La même chose serait arrivée à qui­conque au début de l'année der­nière aurait prédit que les Égyp­tiens (tous les Égyp­tiens !) se sou­lè­ve­raient et chas­se­raient leur dic­tateur. Un prin­temps arabe ? Ha-​​ha-​​ha !

Quand il m'arrive de donner une confé­rence en Alle­magne, je demande tou­jours : “Si l'un d'entre vous croyait la veille du jour où c'est arrivé que le mur de Berlin tom­berait au cours de sa vie – s'il vous plait levez la main…” Je n'ai jamais vu une main se lever.

Et le plus grand événement de tous, l'implosion de l'Union sovié­tique – qui l'a vu venir ? Ni les États-​​Unis, avec leur énorme appareil de ren­sei­gnement mul­ti­mil­liar­daire. Ni notre Mossad, avec ses nom­breux col­la­bo­ra­teurs juifs soviétiques.

Aucun d'eux n'avait non plus prévu la révolution iranienne qui chassa le shah.

On peut dire la même chose des nom­breuses catas­trophes pro­vo­quées de la main de l'homme sur­venues au cours de ma vie ; de l'Holocauste à Hiroshima.

QUE CELA prouve-​​t-​​il ? Rien, sinon que rien ne peut être prévu avec cer­titude. Les événe­ments humains sont façonnés par des êtres humains, les êtres humains façonnent les événe­ments humains. Cela peut être une bonne raison pour le pes­si­misme, mais aussi pour l'optimisme.

Nous pouvons empêcher les désastres. Nous pouvons amener un avenir meilleur. Et pour cela nous avons besoin d'optimistes qui croient que cela peut être fait. De beaucoup d'optimistes.

Le jour du 64e anni­ver­saire de l'Indépendance, la situation semble sombre. La paix est un gros mot ; La plupart des Israé­liens disent : “La paix serait mer­veilleuse. Je payerais n'importe quel prix pour la paix. Mais mal­heu­reu­sement la paix est impos­sible. Les Arabes ne nous accep­teront jamais. Donc la guerre existera toujours.”

C'est un pes­si­misme très commode, nous dis­pensant de toute culpa­bilité, nous per­mettant de ne rien faire.
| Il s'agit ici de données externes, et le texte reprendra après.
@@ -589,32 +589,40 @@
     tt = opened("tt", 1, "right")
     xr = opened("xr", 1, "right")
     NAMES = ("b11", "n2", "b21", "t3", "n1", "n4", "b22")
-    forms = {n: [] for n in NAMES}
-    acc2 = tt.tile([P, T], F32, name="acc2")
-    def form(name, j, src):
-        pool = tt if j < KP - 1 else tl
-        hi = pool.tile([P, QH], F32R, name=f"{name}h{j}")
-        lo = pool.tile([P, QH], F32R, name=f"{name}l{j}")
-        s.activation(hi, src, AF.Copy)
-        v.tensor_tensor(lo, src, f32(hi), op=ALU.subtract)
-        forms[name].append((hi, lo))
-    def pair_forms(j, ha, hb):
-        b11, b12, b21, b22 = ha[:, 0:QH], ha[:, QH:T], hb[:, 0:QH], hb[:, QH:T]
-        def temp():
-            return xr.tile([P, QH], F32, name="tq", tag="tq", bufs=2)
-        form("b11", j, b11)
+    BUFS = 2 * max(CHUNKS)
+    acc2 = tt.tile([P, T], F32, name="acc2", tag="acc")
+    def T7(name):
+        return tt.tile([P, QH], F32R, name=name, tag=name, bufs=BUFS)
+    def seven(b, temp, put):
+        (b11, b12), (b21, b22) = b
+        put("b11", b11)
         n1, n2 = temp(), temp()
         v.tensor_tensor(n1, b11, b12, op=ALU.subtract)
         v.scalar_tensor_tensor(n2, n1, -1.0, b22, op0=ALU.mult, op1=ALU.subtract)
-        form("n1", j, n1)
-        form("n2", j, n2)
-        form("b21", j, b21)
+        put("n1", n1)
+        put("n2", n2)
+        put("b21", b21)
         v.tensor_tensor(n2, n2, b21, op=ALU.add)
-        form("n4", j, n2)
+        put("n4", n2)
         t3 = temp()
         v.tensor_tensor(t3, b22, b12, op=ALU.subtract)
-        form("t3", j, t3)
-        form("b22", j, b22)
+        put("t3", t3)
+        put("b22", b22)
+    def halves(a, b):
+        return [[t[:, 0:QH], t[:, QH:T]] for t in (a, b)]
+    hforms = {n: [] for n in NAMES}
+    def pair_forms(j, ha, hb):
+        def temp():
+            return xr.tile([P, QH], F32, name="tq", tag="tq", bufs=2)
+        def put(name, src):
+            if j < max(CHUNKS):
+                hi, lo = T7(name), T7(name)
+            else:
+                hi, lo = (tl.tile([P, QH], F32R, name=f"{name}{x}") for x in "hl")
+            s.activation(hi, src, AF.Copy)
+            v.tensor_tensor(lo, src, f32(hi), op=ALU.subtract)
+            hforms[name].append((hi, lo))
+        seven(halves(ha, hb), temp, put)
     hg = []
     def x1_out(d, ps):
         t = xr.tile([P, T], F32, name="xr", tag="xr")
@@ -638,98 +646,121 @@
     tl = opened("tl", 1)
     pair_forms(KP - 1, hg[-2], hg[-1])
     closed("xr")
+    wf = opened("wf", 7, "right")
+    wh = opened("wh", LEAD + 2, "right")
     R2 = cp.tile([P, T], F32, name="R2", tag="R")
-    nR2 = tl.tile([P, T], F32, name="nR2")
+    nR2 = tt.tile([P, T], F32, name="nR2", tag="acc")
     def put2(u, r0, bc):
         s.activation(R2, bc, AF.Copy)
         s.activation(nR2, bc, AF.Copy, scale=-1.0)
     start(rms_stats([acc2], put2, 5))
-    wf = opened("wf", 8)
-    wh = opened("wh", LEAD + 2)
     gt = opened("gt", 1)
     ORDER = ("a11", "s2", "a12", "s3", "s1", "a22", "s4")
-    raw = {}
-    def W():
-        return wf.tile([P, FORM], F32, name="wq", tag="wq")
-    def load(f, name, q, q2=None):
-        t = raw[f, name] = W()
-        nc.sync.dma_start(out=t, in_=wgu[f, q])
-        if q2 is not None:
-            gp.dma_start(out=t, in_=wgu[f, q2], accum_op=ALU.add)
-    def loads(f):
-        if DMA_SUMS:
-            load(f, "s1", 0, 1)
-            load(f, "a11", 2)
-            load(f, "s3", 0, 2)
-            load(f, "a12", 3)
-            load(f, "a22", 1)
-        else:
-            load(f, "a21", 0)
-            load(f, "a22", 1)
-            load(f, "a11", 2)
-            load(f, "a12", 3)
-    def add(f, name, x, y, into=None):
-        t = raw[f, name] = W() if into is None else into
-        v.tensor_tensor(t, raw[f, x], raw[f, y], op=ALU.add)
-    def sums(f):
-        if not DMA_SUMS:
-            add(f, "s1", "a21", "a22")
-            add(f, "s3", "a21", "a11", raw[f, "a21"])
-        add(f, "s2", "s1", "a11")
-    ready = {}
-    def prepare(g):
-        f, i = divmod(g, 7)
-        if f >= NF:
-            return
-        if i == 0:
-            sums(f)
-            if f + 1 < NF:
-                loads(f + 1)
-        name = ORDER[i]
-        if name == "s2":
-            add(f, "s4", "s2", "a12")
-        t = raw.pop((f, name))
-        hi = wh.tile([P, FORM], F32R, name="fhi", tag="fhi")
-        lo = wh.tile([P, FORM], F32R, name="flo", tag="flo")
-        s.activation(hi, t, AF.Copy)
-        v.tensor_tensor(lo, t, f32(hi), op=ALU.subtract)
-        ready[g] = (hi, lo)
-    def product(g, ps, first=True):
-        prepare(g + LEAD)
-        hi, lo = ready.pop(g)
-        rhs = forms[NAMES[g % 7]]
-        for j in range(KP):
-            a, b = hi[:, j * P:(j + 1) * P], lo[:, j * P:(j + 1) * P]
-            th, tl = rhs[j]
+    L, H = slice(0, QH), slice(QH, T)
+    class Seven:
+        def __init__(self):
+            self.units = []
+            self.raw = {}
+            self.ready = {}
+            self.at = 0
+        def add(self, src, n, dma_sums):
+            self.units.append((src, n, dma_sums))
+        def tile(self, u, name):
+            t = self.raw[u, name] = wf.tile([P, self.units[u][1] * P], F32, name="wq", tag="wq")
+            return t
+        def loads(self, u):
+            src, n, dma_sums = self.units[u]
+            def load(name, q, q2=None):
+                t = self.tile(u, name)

La “solution des deux États”, la seule vraie solution, est en train de s'éloigner de notre horizon. Le régime d'apartheid qui est déjà établi dans le ter­ri­toire pales­tinien occupé est en train de se répandre en Israël même. Dans quelques années nous aurons un apar­theid à part entière dans toute la Palestine his­to­rique, avec une minorité juive traitant de haut une majorité arabe palestinienne.

Dans l'hypothèse impro­bable où Israël serait obligé d'accorder les droits civils aux Pales­ti­niens, l'État juif dans tout le pays his­to­rique devien­drait rapi­dement un État arabe dans tout le pays historique.

Les États-​​Unis, le seul allié qui reste à Israël, est en déclin, len­tement et sûrement. La puis­sance émer­gente, la Chine, n'a aucun sou­venir de l'Holocauste.

L'inégalité sociale est ram­pante en Israël, plus que dans tous les pays déve­loppés. Cela est aussi loin que pos­sible des idéaux de l'Israël du début.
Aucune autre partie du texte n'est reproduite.